La canción habla de quien siente que se va yendo. Y se llama “Me voy quedando”. La compuso Gustavo “Cuchi” Leguizamón. No la grabó en disco (y es que apenas grabó uno solo y el sello Philips, teniéndolo terminado y con tapa y todo, jamás quiso publicarlo). La tocó en vivo, en piano solo y lo registró, de manera casi casera, en una casa de Olivos, para De Ushuaia a La Quiaca de León Gieco.

Es una zamba. La compuso casi al final de su vida y la letra empieza diciendo “Me voy quedando ciego/ la luz titila en mis huesos,/ sólo la noche derrama/ su esperanza en el silencio,/ dorado, herido/ por lunas que pasan cantando”. Comenta, involuntariamente, otra zamba. Una pequeña obra maestra donde un adolescente, casi un niño, imagina la misma escena, la de quien se despide de su vida. “Ya me estoy volviendo canción./ Barro tal vez”, escribía Luis Alberto Spinetta en 1965, a los quince años, en esa zamba temprana que grabó diecisiete años después, solo con su guitarra, e incluyó en el álbum Kamikaze. Su texto, eventualmente, anticipa el de otra despedida, allí donde el alma –y el canto– se desprende del cuerpo en “Durazno sangrando”.
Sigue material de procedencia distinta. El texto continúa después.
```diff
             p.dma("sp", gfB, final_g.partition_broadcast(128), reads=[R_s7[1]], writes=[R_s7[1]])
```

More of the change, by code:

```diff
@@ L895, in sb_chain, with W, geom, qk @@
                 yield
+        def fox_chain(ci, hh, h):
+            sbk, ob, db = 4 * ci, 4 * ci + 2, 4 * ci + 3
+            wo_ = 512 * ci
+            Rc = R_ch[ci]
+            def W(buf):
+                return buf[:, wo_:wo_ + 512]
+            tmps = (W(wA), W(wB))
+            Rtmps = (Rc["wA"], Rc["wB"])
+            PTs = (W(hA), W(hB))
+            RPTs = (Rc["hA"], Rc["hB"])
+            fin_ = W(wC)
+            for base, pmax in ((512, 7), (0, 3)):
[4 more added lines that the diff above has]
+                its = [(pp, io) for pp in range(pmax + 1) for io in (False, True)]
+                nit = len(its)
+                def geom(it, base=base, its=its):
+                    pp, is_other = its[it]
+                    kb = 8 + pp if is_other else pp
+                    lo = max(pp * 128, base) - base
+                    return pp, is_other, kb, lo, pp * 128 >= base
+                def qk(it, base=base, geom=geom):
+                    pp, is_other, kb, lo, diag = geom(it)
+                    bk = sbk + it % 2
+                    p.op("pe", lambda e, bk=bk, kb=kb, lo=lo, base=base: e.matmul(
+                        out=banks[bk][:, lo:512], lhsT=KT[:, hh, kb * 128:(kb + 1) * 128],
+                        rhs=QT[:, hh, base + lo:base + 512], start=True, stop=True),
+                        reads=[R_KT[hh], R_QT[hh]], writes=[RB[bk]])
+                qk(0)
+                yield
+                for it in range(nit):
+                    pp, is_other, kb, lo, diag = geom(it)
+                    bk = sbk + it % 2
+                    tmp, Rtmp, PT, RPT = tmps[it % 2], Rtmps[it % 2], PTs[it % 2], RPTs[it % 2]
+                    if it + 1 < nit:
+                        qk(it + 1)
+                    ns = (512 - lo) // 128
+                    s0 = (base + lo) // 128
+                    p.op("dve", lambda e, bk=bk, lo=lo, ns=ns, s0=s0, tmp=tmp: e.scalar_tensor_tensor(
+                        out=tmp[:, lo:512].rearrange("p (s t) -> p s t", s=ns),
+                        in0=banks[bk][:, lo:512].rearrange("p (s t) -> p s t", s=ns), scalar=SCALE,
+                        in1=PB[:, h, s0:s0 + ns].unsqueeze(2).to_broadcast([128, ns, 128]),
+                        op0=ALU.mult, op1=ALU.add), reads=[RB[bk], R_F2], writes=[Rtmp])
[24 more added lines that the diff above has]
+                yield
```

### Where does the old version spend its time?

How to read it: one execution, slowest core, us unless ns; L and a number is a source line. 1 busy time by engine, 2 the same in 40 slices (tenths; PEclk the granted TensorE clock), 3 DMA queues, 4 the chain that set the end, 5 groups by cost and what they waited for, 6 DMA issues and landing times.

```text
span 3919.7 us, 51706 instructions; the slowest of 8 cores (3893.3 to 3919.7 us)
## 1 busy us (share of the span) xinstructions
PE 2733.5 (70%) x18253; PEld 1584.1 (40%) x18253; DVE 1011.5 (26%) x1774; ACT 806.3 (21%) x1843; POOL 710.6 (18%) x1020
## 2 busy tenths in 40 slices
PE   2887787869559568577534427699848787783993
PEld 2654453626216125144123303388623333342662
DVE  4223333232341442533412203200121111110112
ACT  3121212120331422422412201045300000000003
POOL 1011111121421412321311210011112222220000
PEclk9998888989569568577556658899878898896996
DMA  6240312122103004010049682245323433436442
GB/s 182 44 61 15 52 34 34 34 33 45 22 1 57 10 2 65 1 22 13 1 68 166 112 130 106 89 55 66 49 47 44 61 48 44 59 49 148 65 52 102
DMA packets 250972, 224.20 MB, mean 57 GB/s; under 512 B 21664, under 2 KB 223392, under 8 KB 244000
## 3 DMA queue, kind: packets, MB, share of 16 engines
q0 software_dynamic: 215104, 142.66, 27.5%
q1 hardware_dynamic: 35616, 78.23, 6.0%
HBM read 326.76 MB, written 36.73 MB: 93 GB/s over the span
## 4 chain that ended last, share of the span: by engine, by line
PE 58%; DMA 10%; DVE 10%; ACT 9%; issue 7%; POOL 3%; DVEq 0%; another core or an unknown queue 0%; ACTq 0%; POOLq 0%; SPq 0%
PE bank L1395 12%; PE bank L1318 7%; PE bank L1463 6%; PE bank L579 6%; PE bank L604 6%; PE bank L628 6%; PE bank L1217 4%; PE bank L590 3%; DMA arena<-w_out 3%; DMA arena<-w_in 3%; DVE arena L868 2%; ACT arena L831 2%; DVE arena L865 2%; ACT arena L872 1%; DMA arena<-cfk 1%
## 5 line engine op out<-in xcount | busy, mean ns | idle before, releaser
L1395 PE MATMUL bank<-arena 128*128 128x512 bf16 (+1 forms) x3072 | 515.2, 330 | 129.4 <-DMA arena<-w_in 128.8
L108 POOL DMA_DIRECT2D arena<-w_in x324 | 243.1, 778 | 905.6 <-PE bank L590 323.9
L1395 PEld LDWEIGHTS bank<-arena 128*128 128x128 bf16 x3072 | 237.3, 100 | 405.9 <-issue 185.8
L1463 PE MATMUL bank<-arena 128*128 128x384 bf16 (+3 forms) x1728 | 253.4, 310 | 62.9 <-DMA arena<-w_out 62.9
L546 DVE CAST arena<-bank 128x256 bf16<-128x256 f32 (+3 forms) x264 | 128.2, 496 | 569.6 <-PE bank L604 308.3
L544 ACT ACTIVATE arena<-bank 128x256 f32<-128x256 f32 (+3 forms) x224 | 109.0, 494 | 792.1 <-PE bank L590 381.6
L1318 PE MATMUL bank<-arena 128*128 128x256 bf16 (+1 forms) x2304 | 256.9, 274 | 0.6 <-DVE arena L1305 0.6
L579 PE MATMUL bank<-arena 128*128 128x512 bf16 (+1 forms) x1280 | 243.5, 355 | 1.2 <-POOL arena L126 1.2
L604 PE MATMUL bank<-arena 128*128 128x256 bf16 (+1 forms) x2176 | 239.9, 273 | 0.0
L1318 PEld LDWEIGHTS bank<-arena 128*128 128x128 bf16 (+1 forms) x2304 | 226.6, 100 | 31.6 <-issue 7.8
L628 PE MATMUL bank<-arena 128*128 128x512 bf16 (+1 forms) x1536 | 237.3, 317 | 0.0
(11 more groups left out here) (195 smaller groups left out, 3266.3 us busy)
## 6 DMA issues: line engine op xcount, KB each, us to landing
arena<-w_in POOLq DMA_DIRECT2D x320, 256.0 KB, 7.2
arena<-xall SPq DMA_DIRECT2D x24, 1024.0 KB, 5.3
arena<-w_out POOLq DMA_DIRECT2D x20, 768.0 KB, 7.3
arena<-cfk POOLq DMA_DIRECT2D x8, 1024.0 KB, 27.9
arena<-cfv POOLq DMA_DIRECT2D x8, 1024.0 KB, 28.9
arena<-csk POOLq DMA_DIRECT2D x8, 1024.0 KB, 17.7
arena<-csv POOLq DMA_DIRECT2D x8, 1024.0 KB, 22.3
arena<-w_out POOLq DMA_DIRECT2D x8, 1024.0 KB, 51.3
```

“Me voy quedando” es una canción desgarrada. Y el desgarro forma parte de su estructura melódica, con sus líneas quebradas y sus saltos desde los extremos graves a los agudos. Esas melodías siempre sorpresivas, extraordinarias en sus angularidades, típicas de Leguizamón, que el Dúo Salteño, y los arreglos que para ellos componía, llevaron al terreno de la disonancia y de ese canto al borde del grito aprendido de las copleras. Me cuenta un amigo que Gerardo Rozín, en su último programa, que sabía una despedida, cantó “Me voy quedando” junto con el grupo Dos Más Uno . Era un hombre que amaba las canciones y dedicó a ellas y a sus compositores e intérpretes gran parte de su carrera periodística. No es una canción cualquiera. Es una última canción y hay más de una interpretación valiosa. Liliana Herrero la cantó con el guitarrista Juan Falú como cierre de su álbum dedicado a Leguizamón y Castilla. Y también, antes, con el notable Diego Rolón en guitarra y con una exquisita participación de Nora Sarmoria en piano, en el disco El diablo me anda buscando.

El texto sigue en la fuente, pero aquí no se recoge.